Bildergalerie Mauerfall
Symbol der deutschen Teilung: Checkpoint Charlie am Tag nachdem die Mauer fielBild: picture-alliance/dpa

Über 70 Jahre nach dem Krieg ist diese Art von Vergangenheitsbewältigung noch längst nicht abgeschlossen. Dagegen hat die Vergangenheitsbewältigung in Bezug auf die Zeit Deutschlands nach dem Krieg, die Auseinandersetzung mit den Gründen der Teilung des Landes und besonders mit ihren Folgen eigentlich noch immer nicht angefangen. Bis jetzt hat nur eine Distanzierung von der SED-Zeit stattgefunden. Dies ist aber eine Art, den Schuldigen in  Nachbars Garten abzuschieben.

Deutschland ist ein wieder vereintes Land, danach haben sich die Deutschen immer gesehnt. Somit  ist es unumgänglich, die Geschichte der DDR und die der Bundesrepublik als eine gemeinsame Geschichte zu betrachten. Denn die unterschiedlichen Entwicklungen in der Geschichte des Ostens und des Westen sind geboren aus den Folgen einer gemeinsamen Vergangenheit.

Kinder der gleichen Mutter

Ohne die Zeit vor dem Krieg und die Verbrechen des Nationalsozialismus hätte es keine Teilung gegeben.

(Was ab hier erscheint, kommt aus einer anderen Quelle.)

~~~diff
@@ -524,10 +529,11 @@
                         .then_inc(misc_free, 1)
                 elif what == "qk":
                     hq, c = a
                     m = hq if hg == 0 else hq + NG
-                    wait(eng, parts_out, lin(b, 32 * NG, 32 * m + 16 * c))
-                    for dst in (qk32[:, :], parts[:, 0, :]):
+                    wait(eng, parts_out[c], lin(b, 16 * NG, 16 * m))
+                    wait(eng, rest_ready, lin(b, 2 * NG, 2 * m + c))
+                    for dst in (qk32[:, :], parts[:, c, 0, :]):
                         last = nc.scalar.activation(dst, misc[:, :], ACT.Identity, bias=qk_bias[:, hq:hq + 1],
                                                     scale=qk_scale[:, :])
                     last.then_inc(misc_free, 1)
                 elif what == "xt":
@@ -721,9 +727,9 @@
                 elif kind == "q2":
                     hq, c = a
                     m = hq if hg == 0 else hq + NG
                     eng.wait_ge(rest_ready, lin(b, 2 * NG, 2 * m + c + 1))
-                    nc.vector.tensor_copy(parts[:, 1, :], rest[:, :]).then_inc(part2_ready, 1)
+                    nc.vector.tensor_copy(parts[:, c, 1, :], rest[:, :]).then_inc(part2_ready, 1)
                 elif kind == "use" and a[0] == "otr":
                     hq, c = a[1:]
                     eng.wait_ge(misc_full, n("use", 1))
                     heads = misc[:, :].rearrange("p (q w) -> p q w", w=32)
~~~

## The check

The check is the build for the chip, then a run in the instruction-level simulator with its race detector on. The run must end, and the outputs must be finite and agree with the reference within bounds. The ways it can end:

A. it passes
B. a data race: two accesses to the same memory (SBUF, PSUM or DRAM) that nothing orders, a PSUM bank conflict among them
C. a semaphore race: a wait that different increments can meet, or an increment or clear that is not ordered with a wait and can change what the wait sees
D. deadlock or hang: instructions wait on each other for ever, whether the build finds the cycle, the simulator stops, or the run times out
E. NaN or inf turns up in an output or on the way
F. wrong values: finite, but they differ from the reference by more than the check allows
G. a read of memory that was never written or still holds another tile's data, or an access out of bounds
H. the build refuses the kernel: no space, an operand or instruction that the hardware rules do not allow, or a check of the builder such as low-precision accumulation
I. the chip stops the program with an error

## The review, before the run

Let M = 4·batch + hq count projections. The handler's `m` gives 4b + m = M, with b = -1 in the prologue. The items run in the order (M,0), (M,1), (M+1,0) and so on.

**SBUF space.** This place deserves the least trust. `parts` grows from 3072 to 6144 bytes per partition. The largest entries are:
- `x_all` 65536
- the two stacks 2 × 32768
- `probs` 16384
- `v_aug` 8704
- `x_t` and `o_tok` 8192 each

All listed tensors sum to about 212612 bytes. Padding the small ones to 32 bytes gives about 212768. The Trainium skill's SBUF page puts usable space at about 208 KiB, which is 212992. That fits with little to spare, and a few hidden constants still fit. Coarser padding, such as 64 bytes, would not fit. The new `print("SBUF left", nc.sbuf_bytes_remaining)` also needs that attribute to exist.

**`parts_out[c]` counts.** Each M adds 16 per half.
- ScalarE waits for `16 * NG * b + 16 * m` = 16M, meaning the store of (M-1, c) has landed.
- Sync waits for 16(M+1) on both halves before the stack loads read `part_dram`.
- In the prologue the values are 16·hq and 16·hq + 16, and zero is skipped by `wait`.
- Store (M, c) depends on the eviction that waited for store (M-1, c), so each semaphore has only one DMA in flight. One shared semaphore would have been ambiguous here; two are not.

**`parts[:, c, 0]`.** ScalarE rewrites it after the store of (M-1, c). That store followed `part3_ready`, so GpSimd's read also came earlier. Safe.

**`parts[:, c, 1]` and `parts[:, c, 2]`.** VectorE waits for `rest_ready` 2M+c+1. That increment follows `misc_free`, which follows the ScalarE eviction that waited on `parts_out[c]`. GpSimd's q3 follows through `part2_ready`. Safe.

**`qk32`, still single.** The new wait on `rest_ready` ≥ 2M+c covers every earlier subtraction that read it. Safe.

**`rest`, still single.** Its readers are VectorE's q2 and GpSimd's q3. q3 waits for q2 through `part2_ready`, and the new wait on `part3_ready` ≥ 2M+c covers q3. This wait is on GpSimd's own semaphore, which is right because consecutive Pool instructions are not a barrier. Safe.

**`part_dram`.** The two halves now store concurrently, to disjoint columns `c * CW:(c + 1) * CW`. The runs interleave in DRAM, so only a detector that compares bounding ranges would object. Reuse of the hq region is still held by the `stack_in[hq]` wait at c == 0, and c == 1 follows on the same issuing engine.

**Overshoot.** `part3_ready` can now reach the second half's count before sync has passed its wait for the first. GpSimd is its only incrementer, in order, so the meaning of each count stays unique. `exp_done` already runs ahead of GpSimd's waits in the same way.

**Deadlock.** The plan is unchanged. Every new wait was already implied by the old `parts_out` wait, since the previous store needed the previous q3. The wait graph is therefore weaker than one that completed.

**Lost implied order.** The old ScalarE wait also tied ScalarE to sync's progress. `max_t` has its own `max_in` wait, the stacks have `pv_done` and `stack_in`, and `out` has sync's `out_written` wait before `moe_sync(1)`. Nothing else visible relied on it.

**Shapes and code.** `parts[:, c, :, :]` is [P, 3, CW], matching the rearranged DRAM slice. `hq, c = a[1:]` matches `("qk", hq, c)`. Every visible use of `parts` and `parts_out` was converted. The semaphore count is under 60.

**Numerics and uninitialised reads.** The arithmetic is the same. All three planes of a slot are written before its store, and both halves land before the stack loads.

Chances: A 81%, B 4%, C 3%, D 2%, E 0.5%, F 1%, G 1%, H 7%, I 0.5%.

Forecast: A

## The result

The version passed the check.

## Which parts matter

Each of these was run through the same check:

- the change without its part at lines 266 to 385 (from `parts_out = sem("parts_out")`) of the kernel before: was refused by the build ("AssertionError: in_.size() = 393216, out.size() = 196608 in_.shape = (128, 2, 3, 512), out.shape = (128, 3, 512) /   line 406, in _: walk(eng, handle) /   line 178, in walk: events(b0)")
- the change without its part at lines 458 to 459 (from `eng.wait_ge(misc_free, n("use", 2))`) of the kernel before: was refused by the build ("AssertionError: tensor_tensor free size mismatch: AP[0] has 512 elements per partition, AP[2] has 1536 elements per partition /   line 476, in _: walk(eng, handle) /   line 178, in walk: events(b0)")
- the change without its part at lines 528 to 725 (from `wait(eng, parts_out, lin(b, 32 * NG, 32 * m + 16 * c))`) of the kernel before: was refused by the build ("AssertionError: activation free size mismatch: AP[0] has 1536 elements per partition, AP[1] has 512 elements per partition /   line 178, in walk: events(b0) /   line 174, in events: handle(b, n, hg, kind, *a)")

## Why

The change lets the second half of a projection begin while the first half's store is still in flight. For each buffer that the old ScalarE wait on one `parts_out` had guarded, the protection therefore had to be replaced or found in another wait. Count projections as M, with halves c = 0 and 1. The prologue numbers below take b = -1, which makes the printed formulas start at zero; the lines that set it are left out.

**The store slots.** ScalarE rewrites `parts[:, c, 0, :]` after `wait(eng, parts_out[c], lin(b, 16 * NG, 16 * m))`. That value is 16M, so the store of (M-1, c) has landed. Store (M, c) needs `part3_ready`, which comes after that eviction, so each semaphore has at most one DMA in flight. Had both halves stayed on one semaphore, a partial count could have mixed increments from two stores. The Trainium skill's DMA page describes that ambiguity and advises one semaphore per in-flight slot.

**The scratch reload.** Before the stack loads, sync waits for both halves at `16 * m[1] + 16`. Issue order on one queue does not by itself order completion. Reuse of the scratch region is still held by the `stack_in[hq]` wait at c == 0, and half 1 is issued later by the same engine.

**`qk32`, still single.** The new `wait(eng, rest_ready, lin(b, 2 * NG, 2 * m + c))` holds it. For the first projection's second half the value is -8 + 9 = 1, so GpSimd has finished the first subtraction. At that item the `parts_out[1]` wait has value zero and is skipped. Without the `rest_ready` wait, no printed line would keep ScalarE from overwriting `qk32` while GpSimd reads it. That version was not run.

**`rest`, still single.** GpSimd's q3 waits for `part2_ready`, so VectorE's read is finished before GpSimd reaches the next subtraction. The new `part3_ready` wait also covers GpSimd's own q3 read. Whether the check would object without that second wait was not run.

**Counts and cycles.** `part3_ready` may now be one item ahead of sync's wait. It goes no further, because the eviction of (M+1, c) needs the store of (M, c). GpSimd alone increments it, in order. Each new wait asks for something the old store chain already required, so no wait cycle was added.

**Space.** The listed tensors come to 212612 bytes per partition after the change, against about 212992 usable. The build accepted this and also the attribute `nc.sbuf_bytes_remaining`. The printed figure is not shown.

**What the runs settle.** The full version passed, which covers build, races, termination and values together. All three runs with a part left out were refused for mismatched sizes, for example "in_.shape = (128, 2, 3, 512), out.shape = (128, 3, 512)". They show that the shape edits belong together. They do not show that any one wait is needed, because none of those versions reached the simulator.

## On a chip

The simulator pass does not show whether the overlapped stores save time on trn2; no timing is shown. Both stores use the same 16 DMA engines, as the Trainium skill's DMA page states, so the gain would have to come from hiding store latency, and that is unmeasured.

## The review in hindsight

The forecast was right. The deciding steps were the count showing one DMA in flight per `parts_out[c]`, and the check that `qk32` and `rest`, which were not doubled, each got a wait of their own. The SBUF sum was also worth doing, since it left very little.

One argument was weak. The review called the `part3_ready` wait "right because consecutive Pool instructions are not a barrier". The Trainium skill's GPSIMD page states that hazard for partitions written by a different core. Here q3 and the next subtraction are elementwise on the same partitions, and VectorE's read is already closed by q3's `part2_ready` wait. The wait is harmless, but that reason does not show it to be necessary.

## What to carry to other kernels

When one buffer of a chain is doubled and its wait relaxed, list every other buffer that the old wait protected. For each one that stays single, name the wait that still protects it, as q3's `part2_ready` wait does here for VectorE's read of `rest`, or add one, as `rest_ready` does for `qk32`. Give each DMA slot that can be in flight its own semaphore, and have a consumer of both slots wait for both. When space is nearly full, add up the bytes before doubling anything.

Und: Auch wenn sich die Zwillinge unterschiedlich entwickelt haben, sind sie doch trotzdem Kinder der gleichen Mutter.

Deswegen kann weder der Westen, noch der ehemalige Osten sich überlegen fühlen. Wichtig ist das gleichberechtigte und ernsthafte Bemühen beider Seiten um Aufarbeitung. Es ist an der Zeit, die Vergangenheit in ihrer ganzen Unterschiedlichkeit und Komplexität mit Objektivität anzuschauen und aus ihr gemeinsam zu lernen.

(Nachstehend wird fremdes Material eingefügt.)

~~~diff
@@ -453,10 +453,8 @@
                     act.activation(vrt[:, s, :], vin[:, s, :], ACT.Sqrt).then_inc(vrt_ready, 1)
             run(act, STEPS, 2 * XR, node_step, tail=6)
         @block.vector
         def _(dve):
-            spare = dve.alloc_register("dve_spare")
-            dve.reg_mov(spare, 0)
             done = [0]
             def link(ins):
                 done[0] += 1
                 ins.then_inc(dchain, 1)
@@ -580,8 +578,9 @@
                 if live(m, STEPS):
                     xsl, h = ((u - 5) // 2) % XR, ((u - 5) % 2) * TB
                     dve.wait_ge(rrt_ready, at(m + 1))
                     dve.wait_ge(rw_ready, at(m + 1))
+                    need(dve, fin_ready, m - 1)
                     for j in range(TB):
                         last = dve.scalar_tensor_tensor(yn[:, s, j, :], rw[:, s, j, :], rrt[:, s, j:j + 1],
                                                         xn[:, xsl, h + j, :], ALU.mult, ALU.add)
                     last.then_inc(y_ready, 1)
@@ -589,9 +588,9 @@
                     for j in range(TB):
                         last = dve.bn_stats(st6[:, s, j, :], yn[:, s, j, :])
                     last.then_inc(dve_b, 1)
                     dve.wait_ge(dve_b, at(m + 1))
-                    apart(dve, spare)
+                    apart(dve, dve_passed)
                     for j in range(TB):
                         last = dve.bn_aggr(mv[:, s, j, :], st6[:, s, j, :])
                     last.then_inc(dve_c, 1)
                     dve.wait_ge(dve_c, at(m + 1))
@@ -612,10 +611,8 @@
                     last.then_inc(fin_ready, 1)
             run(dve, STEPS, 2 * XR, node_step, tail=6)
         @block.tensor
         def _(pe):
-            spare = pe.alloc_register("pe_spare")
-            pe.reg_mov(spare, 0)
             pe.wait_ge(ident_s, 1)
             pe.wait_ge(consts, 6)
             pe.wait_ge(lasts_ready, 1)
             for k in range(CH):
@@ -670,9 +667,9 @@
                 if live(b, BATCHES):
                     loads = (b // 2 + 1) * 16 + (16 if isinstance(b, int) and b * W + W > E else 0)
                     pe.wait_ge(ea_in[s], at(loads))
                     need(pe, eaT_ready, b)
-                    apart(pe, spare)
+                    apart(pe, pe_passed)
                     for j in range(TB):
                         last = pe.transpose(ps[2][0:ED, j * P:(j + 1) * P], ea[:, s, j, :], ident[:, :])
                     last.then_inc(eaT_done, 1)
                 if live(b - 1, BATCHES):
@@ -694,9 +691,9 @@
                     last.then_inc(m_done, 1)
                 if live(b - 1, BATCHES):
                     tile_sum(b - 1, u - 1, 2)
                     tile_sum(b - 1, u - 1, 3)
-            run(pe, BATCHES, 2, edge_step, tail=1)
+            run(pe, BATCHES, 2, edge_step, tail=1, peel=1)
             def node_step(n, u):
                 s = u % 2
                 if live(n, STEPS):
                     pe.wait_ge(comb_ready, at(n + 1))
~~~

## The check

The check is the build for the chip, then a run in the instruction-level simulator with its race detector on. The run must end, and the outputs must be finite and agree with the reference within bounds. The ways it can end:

Nicht von Sieger und Besiegten, nicht von Gerechten und Ungerechten soll die Rede sein, sondern von einem wahrhaftigen Bemühen, das Knäuel der Kausalitäten und Abhängigkeiten zu entwirren, um so die Heilung der einzelnen Teile zu ermöglichen und zu einem gesunden Organismus zusammen zu wachsen. Erst wenn dies geschieht, werden die Brüder sich nicht mehr als Stiefbrüder betrachten, sondern sich gegenseitig und vollkommen annehmen können und auch politische Entscheidungen gemeinsam tragen können.

Carmen-Francesca Banciu ist in Rumänien geboren. Seit November 1990 lebt sie als freie Autorin in Berlin und leitet Seminare für kreatives Schreiben. Seit 1996 schreibt sie auch in deutscher Sprache. Zuletzt erschienen von ihr die Bücher "Leichter Wind im Paradies" und "Berlin is my Paris" auf Deutsch und Englisch. Im März wurde ihr neuer Roman "Lebt wohl, Ihr Genossen und Geliebten!" veröffentlicht.